MICHAEL GOVE, the Education Secretary, says too many children go to public school. There is a good reason for this: state education is so very poor.

Over breakfast I read a letter in the paper from 26 schoolchildren complaining about the bog standard GCSE course and examination: “The syllabus does not encourage us to think for ourselves... in modern languages, we are told all the questions we will be asked in advance... we are taught to be textbook dependent...”

Those are not the opinions of educational “experts” but of children who know what they are talking about, being at the actual chalk face, so to speak. The shape of the educational landscape in Britain is easy to discern.

The first fact is that some people are better off than others. Whether we like it or not, this has always been the case, and it always will be. And parents want the best for their children. Naturally those who can afford it will send them to the best schools.

The present shambles in education began with the abolition of the grammar school. I remember Anthony Crosland’s disgraceful statement in 1965 when he was Education Secretary: “If it’s the last thing I do, I’m going to destroy every f****** grammar school in England, Wales and Northern Ireland.”

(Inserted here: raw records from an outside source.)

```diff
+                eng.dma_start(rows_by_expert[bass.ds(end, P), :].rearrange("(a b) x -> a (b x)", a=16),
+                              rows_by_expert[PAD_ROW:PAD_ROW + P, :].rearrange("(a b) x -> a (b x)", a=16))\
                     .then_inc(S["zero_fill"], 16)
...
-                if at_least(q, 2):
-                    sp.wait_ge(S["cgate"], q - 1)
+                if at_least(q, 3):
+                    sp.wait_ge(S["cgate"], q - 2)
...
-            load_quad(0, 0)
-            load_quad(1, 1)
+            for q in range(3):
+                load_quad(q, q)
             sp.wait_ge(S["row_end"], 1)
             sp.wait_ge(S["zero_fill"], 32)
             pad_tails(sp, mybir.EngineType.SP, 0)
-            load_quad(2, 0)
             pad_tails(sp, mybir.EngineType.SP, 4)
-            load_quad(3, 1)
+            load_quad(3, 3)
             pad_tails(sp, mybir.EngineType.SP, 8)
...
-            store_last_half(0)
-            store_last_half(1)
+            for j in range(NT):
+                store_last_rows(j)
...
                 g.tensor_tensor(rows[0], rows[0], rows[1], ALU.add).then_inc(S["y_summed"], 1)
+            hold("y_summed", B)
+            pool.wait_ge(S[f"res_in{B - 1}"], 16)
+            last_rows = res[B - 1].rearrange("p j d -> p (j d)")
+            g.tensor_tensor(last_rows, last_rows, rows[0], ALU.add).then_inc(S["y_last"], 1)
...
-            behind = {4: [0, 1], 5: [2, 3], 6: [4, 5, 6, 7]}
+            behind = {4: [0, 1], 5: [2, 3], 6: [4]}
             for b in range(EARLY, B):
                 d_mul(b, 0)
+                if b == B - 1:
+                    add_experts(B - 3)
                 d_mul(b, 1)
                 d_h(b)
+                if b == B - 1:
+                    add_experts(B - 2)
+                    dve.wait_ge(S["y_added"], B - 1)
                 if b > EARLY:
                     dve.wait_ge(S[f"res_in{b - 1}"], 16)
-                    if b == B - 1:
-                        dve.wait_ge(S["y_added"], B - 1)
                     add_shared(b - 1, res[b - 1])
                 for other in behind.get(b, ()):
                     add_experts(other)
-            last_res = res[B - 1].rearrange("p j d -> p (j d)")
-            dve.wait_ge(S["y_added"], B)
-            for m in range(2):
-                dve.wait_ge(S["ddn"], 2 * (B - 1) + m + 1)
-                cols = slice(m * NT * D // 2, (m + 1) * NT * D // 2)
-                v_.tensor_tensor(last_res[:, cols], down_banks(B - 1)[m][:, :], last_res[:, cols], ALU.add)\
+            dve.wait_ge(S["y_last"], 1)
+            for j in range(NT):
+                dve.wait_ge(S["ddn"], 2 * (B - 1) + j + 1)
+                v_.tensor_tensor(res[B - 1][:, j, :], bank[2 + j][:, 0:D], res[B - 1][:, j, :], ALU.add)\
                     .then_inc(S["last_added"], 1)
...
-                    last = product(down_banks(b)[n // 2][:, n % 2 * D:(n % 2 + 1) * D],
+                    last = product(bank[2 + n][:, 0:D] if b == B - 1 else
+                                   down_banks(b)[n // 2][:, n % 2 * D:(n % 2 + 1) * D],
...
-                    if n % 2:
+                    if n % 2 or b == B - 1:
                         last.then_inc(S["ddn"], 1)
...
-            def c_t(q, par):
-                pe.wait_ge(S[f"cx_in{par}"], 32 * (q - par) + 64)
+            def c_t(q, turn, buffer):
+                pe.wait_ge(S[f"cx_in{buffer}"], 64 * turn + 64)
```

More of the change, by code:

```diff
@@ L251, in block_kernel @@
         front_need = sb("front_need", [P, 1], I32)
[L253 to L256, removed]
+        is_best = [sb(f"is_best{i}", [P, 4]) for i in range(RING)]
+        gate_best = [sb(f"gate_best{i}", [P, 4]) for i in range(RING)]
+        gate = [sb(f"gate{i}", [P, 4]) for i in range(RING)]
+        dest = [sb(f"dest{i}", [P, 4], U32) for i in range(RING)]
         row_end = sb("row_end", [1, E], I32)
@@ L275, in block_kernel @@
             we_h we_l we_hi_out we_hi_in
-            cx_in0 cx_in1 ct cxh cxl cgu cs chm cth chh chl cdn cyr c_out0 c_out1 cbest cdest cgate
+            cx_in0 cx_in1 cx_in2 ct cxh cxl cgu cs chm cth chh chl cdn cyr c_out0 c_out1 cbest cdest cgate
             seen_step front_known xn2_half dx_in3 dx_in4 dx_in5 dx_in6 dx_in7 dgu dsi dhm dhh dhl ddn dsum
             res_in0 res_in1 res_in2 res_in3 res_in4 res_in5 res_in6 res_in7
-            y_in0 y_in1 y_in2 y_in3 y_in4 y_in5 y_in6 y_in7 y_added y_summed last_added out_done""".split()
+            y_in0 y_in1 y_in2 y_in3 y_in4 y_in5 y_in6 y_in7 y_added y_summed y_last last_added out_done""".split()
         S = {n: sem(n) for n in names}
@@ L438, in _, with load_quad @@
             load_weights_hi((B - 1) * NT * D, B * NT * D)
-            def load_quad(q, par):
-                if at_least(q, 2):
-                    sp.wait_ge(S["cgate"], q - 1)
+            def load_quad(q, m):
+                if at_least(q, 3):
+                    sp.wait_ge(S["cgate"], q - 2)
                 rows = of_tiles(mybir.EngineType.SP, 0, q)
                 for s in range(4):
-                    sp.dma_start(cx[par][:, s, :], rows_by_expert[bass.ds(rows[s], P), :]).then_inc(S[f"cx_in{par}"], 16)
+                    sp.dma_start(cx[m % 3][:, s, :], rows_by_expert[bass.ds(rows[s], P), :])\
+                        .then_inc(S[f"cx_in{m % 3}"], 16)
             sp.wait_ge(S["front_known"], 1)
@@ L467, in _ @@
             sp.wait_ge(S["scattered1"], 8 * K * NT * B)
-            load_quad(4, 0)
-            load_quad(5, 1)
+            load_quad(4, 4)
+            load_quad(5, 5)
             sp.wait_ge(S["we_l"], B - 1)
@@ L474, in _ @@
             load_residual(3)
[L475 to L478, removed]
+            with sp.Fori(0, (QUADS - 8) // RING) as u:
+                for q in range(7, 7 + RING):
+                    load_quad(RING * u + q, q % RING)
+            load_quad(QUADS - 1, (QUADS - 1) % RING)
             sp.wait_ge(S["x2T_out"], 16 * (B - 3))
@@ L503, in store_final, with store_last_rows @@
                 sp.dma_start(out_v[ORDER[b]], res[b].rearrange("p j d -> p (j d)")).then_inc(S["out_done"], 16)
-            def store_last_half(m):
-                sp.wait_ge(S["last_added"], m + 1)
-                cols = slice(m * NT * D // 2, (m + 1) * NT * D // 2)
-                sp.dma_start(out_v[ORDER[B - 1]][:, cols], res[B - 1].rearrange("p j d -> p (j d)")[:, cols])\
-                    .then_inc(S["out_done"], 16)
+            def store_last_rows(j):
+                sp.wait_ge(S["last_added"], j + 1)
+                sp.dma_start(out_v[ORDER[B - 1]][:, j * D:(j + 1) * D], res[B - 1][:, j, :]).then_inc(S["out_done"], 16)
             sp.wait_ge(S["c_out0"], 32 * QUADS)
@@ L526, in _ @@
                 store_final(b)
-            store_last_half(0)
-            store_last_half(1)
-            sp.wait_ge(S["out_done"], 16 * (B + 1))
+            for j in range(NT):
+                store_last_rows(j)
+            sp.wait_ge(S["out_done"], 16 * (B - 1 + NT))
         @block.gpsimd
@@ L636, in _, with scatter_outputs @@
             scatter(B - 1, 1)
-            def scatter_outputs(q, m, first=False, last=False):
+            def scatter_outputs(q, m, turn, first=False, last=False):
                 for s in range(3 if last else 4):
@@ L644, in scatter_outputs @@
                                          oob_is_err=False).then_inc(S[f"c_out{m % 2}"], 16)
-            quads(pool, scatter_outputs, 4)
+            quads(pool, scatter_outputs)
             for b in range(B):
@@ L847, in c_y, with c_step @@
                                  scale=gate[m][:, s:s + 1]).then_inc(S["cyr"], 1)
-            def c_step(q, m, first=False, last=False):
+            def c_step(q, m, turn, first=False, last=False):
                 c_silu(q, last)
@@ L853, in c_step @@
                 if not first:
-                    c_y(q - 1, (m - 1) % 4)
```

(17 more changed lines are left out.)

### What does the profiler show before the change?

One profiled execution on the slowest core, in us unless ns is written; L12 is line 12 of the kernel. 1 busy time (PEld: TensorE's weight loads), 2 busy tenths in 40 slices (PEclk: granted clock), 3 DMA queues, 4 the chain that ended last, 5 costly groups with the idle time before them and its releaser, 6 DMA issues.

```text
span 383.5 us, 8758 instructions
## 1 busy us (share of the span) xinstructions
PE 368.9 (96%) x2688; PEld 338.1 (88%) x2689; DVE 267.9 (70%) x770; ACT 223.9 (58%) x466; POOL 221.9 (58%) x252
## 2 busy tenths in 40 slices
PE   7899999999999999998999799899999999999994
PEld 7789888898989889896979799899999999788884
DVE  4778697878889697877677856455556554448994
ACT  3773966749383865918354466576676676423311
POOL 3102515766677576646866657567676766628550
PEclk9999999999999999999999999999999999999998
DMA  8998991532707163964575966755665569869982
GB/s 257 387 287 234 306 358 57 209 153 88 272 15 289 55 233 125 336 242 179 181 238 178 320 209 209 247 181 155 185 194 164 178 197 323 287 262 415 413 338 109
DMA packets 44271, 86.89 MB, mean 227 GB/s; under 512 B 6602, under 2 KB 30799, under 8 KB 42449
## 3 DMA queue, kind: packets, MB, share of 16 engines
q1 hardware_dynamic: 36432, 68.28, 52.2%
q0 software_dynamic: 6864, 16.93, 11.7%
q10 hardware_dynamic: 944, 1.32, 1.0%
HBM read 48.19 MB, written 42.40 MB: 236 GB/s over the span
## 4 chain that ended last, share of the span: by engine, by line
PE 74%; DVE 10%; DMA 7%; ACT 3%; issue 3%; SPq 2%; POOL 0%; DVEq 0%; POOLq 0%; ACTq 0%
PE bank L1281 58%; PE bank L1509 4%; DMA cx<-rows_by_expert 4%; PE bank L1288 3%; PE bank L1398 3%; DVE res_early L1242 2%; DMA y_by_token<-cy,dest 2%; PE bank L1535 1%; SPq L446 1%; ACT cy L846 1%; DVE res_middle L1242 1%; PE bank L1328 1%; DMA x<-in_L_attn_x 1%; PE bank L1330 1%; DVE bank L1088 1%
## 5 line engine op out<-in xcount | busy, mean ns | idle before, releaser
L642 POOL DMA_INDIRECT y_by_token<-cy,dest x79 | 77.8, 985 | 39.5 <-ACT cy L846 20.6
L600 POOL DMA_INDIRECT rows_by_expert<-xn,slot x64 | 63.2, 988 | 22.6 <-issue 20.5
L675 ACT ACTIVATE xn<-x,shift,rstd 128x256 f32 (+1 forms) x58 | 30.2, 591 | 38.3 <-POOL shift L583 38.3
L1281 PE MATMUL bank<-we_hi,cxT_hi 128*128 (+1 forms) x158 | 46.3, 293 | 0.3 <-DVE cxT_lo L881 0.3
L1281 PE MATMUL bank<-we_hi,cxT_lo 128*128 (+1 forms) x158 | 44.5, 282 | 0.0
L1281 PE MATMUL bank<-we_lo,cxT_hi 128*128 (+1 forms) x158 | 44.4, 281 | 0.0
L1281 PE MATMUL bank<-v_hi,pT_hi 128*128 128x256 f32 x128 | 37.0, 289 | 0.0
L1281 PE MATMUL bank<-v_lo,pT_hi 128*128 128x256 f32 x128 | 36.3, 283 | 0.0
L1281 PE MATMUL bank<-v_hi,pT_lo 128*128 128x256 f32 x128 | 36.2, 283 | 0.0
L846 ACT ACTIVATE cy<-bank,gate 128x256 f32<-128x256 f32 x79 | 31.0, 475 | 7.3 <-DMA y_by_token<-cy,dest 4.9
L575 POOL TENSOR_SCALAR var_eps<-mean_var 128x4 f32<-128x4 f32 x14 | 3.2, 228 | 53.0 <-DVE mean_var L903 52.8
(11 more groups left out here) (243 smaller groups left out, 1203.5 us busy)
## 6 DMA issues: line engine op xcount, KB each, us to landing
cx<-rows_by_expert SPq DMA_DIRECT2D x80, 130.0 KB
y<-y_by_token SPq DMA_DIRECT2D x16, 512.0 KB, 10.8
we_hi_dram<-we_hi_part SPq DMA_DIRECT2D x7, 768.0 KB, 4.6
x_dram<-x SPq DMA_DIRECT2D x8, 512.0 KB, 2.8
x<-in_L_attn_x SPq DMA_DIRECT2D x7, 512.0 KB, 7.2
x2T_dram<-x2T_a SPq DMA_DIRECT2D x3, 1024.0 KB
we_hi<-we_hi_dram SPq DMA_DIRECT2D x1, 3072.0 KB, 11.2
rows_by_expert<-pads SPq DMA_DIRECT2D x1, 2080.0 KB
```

Now why should an Education Secretary, of all people, want to do a thing like that? The politics of envy, that’s why. And the numb skull obsession with “equality”. People are not equal. Oddly enough, it’s all right to say this when you’re talking about how fast people can run, or that some can play the violin and others are tone deaf. It’s OK to say that players at Newcastle United are rather better than those who play for a lowly team in League Two. Absurdly we’re not allowed to say that some children are brighter than others and so they require a different education.

We can’t simply put the folly of abolishing grammar schools down to the fact that Crosland, Shirley Williams and their colleagues in government were socialists. Margaret Thatcher closed more grammar schools than anyone else. It was a mistake.

And it was cruel. It took away from bright but poor children their best chance of improving their life chances. And it will not do to say that the majority who didn’t make it to grammar school were left on the scrapheap: for it is simply a fact of life that those who are intellectually and academically disposed are in a minority. This means, among other things, that you do a more practically adept child no favours by sending him to a school for which he is not suited, where he will be miserable.

The 1944 Education Act which provided for grammar schools, technical schools and secondary moderns was not the disaster that every politician now says it was. The failure was that those in charge of this system made a bad job of it. Let’s say the grammar schools were for those good at Latin, pure maths and literature, the technical schools were meant to cater for those interested in engineering and other technical subjects, and the modern schools were meant to provide a grounding in the basics, enabling suitable children to go on to take up one of the many worthwhile trade apprenticeships then widely available.

This system reflected the natural differences in aptitude existing throughout society.

It didn’t mean that some children were “better” and others “worse”. Difference – that’s the key. Why can’t politicians get this into their ideologically fuddled heads?